After three months of induction of pancreatic α-cell- to β-cell conversion, the authors discovered that the potent reactivation of both Ngn3 and Sox11 expression occurred alongside a significant reduction in promoter DNA methylation, as evidenced by methyl-domain-binding capture and downstream qPCR (MBD-qPCR) [8]. Interestingly, the study linked the transcriptional changes and the decrease in DNA methylation to the increased expression of the ten-eleven translocation (TET) family that catalyzes the stepwise oxidation of 5-methylcytosine in DNA to 5-hydroxymethylcytosine and further oxidation products resulting in the loss of methylation [9]. Specifically, Arx deletion induced DNA demethylation by upregulating Tet1 and Tet2 expression, while Pax4 overexpression induced DNA demethylation by upregulating Tet2 and Tet3 expression.

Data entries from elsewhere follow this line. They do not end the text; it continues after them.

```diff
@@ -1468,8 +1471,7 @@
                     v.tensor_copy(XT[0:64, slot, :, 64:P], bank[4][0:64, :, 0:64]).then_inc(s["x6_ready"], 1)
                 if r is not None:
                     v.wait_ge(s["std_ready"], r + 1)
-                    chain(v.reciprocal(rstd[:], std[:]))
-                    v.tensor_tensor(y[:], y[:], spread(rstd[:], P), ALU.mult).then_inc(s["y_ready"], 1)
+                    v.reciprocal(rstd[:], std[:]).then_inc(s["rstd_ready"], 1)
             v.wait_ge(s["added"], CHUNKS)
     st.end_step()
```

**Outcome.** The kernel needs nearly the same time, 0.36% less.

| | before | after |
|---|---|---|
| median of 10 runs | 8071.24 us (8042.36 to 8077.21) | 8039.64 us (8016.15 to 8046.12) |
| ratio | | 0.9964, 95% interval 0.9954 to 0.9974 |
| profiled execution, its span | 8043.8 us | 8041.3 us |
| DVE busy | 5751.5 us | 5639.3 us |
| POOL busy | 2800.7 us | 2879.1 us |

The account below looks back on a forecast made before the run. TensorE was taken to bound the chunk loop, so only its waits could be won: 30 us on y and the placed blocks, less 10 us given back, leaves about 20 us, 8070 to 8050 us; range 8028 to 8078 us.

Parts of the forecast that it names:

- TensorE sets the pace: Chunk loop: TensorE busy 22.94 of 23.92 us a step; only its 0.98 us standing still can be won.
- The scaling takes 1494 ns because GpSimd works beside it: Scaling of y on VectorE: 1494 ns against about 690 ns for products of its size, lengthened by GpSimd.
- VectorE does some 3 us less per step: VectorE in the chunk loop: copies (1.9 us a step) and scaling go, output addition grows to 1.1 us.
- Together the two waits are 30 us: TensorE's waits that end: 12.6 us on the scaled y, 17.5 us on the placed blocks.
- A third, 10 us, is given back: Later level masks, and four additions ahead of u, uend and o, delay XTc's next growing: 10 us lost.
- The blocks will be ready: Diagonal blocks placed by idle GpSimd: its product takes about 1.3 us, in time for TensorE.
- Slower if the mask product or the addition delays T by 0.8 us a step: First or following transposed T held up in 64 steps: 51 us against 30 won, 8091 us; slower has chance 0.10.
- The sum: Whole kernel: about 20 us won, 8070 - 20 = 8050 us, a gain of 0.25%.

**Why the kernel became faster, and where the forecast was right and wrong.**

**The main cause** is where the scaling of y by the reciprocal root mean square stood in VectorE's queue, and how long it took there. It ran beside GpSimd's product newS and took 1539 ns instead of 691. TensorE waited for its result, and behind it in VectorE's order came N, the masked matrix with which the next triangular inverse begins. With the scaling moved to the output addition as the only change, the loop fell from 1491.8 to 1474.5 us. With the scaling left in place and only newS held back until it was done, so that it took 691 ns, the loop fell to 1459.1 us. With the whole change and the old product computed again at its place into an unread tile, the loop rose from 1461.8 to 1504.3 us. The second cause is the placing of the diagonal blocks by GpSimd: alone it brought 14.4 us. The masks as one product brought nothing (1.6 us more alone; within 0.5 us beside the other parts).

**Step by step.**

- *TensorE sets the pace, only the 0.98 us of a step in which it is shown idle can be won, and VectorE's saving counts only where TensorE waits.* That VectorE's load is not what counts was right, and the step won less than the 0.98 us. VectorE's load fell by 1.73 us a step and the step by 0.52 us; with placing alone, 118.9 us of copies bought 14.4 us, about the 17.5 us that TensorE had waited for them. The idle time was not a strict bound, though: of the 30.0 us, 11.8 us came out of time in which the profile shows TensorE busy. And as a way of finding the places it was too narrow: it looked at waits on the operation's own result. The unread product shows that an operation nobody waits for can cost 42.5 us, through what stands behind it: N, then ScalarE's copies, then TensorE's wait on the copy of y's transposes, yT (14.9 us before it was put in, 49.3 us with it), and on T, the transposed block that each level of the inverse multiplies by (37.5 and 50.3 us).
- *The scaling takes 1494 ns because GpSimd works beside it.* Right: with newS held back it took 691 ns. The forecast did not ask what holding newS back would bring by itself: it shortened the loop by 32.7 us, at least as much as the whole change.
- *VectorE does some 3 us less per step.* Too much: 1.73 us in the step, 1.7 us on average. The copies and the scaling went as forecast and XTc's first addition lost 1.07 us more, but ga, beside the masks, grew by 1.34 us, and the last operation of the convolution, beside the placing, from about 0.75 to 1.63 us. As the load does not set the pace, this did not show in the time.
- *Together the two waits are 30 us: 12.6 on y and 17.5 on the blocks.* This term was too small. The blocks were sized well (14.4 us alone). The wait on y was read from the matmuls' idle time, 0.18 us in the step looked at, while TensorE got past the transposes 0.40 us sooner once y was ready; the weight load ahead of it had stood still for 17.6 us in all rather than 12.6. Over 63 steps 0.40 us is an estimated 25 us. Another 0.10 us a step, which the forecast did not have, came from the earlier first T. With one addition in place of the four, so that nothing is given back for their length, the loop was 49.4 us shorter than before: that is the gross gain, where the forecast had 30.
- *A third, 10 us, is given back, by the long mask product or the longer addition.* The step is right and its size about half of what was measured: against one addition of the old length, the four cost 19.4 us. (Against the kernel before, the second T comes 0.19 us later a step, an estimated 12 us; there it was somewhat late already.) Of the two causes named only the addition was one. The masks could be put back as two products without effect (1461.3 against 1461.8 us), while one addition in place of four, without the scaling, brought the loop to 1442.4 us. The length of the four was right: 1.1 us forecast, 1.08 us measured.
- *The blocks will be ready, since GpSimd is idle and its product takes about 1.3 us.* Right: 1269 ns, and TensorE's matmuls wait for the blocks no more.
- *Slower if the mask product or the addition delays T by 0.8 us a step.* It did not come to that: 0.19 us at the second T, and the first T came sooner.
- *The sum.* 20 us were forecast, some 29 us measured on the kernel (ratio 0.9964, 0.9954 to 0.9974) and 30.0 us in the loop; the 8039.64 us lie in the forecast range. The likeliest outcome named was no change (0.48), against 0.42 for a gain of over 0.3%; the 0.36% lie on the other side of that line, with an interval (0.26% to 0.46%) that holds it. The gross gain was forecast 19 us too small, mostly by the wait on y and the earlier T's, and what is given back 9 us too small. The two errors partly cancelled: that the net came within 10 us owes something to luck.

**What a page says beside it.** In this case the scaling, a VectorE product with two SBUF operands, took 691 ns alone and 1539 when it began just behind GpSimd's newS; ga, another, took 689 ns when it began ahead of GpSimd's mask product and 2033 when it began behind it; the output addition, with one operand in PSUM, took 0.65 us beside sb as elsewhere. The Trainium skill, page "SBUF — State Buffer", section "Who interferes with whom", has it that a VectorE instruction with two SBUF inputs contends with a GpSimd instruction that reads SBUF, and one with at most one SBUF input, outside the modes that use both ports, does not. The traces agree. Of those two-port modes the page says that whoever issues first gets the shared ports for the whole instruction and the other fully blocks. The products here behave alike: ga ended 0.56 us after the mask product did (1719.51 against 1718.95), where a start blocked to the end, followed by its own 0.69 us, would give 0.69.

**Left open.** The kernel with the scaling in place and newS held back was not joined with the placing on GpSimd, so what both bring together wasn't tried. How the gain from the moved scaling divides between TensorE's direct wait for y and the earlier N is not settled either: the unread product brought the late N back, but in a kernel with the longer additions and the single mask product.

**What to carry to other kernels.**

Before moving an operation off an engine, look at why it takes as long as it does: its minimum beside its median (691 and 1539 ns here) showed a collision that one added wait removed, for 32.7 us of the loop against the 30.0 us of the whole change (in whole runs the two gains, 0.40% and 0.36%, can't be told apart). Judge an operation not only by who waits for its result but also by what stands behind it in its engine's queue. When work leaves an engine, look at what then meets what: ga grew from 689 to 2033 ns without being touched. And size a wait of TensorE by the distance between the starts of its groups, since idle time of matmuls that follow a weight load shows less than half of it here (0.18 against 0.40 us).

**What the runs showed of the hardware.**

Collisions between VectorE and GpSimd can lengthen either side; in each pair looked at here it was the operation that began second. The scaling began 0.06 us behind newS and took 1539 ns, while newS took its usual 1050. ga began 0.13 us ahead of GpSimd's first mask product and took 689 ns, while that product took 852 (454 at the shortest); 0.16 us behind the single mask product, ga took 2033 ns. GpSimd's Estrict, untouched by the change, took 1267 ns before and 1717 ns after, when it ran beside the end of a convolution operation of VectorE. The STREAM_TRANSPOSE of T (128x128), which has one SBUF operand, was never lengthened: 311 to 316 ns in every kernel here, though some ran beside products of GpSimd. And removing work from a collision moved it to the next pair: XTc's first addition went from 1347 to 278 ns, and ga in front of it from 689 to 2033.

The authors next hope to explore the specific epigenetic mechanisms regulating Ngn3 expression in a regenerative context to develop a means to efficiently regenerate pancreatic β-cells in adulthood as a treatment for diabetes.

For more on how modulating DNA methylation may lead to an exciting treatment for diabetes, stay tuned to the Stem Cells Portal!


References

  1. Collombat P, Hecksher-Sørensen J, Broccoli V, et al., The simultaneous loss of Arx and Pax4 genes promotes a somatostatin-producing cell fate specification at the expense of the α- and β-cell lineages in the mouse endocrine pancreas. Development 2005;132:2969.
  2. Al-Hasani K, Pfeifer A, Courtney M, et al., Adult Duct-Lining Cells Can Reprogram into β-like Cells Able to Counter Repeated Cycles of Toxin-Induced Diabetes. Developmental Cell 2013;26:86-100.
  3. Courtney M, Gjernes E, Druelle N, et al., The Inactivation of Arx in Pancreatic α-Cells Triggers Their Neogenesis and Conversion into Functional β-Like Cells. PLOS Genetics 2013;9:e1003934.
  4. Khurana I, Al-Hasani K, Maxwell S, et al., DNA methylation status correlates with adult β-cell regeneration capacity. npj Regenerative Medicine 2021;6:7.
  5. Gu G, Dubauskaite J, and Melton DA, Direct evidence for the pancreatic lineage: NGN3+ cells are islet progenitors and are distinct from duct progenitors. Development 2002;129:2447.
  6. Schwitzgebel VM, Scheel DW, Conners JR, et al., Expression of neurogenin3 reveals an islet cell precursor population in the pancreas. Development 2000;127:3533.
  7. Xu X, D'Hoker J, Stangé G, et al., β Cells Can Be Generated from Endogenous Progenitors in Injured Adult Mouse Pancreas. Cell 2008;132:197-207.
  8. Pirola L, Balcerczyk A, Tothill RW, et al., Genome-wide analysis distinguishes hyperglycemia regulated epigenetic signatures of primary vascular cells. Genome Research 2011;21:1601-1615.
  9. Rasmussen KD and Helin K, Role of TET enzymes in DNA methylation, development, and cancer. Genes & Development 2016;30:733-750.